A party seeking to impute income to a parent has no obligation to show that the parent would have obtained the job on the basis of which the income is to be imputed. Rather, the party opposing the request must show that he or she lacked the ability to find employment, or despite reasonable efforts, there was no opportunity for employment at the level requested.
Child support when unemployed – Physical or mental examinations.
In cases in which one party claims an inability to work because of physical or mental illness, the court may, on noticed motion, order that party to be examined by an expert to determine the truth of such assertions. When the mental or physical condition of a party is in controversy in the action, any party may obtain discovery by means of a mental or physical examination of that party. A mental examination may be performed only by a licensed physician, or by a licensed clinical psychologist who holds a doctoral degree in psychology and has had at least 5 years of postgraduate experience in the diagnosis of emotional and mental disorders.
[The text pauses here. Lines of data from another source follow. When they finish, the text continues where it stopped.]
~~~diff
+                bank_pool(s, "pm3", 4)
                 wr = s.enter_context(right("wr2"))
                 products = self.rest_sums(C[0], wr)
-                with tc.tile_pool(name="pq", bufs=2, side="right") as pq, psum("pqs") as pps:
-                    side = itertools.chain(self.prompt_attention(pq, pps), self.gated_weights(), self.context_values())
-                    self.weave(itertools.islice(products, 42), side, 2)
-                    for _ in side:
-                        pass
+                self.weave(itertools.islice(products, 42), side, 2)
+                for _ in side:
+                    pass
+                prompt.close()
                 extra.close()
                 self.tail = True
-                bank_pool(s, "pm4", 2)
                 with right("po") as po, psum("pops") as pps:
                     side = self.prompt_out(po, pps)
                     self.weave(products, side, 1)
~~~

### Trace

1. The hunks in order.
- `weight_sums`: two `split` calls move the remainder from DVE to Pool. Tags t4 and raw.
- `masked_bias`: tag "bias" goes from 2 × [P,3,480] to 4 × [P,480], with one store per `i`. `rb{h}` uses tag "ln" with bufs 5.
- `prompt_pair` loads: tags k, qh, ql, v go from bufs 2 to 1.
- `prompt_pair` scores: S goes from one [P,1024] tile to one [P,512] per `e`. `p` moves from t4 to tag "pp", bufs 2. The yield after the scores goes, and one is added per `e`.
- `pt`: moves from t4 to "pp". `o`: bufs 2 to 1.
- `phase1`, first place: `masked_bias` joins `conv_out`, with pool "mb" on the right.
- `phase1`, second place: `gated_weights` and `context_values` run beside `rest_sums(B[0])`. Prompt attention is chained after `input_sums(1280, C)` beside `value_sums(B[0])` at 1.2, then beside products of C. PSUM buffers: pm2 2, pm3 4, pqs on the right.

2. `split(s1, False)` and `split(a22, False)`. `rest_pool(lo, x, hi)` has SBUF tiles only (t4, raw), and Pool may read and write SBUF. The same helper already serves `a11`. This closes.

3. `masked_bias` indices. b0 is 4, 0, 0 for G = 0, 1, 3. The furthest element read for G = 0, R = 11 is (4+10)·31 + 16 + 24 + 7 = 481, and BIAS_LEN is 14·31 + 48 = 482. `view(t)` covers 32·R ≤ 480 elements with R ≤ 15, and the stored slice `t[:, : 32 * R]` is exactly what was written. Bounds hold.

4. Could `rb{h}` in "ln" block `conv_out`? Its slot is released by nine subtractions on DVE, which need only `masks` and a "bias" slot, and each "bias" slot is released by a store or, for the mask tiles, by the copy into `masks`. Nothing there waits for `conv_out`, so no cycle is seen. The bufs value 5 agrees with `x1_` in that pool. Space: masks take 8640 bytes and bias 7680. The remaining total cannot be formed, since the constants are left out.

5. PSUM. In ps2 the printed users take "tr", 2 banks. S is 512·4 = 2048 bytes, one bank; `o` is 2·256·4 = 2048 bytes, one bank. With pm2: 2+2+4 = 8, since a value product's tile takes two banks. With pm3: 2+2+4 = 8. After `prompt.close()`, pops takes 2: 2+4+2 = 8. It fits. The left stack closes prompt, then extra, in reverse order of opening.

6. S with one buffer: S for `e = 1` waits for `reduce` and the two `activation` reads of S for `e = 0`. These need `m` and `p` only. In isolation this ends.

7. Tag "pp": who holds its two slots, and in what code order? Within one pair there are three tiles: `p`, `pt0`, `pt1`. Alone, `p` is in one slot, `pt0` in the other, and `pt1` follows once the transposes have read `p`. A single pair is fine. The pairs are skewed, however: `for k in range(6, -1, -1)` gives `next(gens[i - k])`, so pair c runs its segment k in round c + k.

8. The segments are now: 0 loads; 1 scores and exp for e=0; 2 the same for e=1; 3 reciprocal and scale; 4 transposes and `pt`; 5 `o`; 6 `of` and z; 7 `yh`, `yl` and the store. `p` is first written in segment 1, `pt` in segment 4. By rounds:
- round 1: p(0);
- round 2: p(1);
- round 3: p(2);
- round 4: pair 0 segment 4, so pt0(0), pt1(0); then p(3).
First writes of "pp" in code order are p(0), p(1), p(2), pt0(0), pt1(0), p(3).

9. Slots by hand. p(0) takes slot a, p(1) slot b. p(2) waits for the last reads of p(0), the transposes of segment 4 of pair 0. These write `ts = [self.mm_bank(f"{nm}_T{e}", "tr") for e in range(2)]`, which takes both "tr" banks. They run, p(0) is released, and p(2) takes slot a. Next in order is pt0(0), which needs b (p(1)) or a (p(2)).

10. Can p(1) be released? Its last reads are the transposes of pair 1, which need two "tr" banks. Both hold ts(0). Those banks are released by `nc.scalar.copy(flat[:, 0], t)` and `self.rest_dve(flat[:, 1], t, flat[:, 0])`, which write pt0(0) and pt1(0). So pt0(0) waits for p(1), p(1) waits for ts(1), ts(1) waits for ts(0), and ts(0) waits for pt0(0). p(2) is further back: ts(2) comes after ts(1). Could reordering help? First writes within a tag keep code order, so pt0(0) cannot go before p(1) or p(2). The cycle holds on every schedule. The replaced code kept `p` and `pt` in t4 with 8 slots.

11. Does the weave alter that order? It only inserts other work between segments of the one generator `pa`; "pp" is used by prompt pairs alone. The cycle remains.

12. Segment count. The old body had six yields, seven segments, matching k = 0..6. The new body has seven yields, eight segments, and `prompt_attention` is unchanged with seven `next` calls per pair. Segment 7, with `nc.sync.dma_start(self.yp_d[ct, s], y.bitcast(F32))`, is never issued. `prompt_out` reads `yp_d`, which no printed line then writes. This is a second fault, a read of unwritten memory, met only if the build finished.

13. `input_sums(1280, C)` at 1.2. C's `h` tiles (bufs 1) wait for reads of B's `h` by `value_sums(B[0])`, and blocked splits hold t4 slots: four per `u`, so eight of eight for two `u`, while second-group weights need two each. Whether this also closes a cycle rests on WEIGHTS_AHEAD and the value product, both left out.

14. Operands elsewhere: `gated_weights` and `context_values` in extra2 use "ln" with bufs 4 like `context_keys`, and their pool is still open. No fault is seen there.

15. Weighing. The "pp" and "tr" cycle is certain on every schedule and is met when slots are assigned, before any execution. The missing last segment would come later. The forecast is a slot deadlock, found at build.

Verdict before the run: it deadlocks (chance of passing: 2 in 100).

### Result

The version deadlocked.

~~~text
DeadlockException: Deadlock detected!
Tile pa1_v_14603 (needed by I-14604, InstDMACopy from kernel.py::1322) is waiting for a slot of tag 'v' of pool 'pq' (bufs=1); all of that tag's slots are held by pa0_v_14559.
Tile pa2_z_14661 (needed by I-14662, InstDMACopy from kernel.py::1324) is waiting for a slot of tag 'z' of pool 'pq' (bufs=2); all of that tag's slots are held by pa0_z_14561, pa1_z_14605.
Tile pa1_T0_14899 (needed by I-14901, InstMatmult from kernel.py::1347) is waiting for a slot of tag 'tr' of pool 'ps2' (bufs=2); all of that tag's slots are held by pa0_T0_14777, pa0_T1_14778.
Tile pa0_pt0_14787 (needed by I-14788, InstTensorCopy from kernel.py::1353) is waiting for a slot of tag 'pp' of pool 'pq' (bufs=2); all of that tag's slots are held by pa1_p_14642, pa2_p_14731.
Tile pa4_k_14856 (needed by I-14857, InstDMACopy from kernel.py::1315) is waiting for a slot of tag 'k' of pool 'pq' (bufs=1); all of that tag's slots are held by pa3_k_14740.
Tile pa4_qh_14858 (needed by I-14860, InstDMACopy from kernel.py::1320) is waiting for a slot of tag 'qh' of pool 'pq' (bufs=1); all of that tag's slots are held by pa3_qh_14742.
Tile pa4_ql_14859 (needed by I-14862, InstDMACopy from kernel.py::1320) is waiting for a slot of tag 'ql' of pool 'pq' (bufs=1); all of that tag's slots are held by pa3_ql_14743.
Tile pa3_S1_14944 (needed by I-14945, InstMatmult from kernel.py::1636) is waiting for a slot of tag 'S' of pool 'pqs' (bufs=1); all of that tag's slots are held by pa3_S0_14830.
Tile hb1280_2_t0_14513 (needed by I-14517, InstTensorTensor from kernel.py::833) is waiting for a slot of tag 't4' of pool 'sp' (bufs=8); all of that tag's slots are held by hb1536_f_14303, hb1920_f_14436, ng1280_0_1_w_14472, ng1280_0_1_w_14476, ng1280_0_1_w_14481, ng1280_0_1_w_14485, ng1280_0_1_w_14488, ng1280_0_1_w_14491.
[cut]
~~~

Child support when unemployed – Incarcerated Parents
An incarcerated parent is subject to the same earning capacity test as any other parent. Thus, the court may not impute income to an incarcerated parent unless he or she has both the ability and opportunity to earn income while incarcerated. A court may not impute income to an incarcerated parent based on the fact that he or she worked before incarceration and will likely return to work on release. Similarly, a court may not impute minimum wage to an incarcerated parent unless the evidence shows that he or she can earn minimum wage while incarcerated.
Under Family Code 4007.5 (a) absent certain exceptions, every money judgment or order for support of a child shall be suspended, by operation of law, for any period exceeding 90 consecutive days in which the person ordered to pay support is incarcerated or involuntarily institutionalized. The child support obligation resumes on the first day of the first full month after the release of the person owing support in the amount previously ordered.
Child support when unemployed – Deliberate Efforts to Conceal Income
A parent’s gross income as stated under penalty of perjury on his or her income tax return is presumptively correct for purposes of the calculation of child support. However, the presumption of correctness is rebuttable, and evidence can be introduced to demonstrate that the information on the tax returns is incorrect. Thus, a parent may prove that the other parent has either failed to report or underreported income on his or her tax returnIf the court finds that the reported income is inaccurate, it can either (1) include the unreported income in annual gross income, or (2) find that there are special circumstances under Family Code 4057 and deviate from the guideline calculation.
Child support when unemployed – Voluntary Change to Lower-Paid or No Employment
Courts may impute income to a parent who voluntarily changes his or her employment to a lower-paying job or to attend school. In the case of Marriage of Ilas, for example, the support obligor quit his job to enter medical school. The trial court stated that child and spousal support constitute a priority expense that must be paid first before other expenses, and that the payer “did not have the right to divest himself of his earning ability at the expense of Mrs. Ilas and his two minor children.”
Similarly, when a support obligor quits a job to start his or her own business, a court has the discretion to impute income at a level consistent with the obligor’s previous employment income.
One appellate court has held that, on remand, a lower court may consider whether to impute income to a former spouse who relocated to an area of the state with lower-paying jobs.
A parent’s motivation when he or she changes jobs may be relevant to a court’s decision about whether to impute income.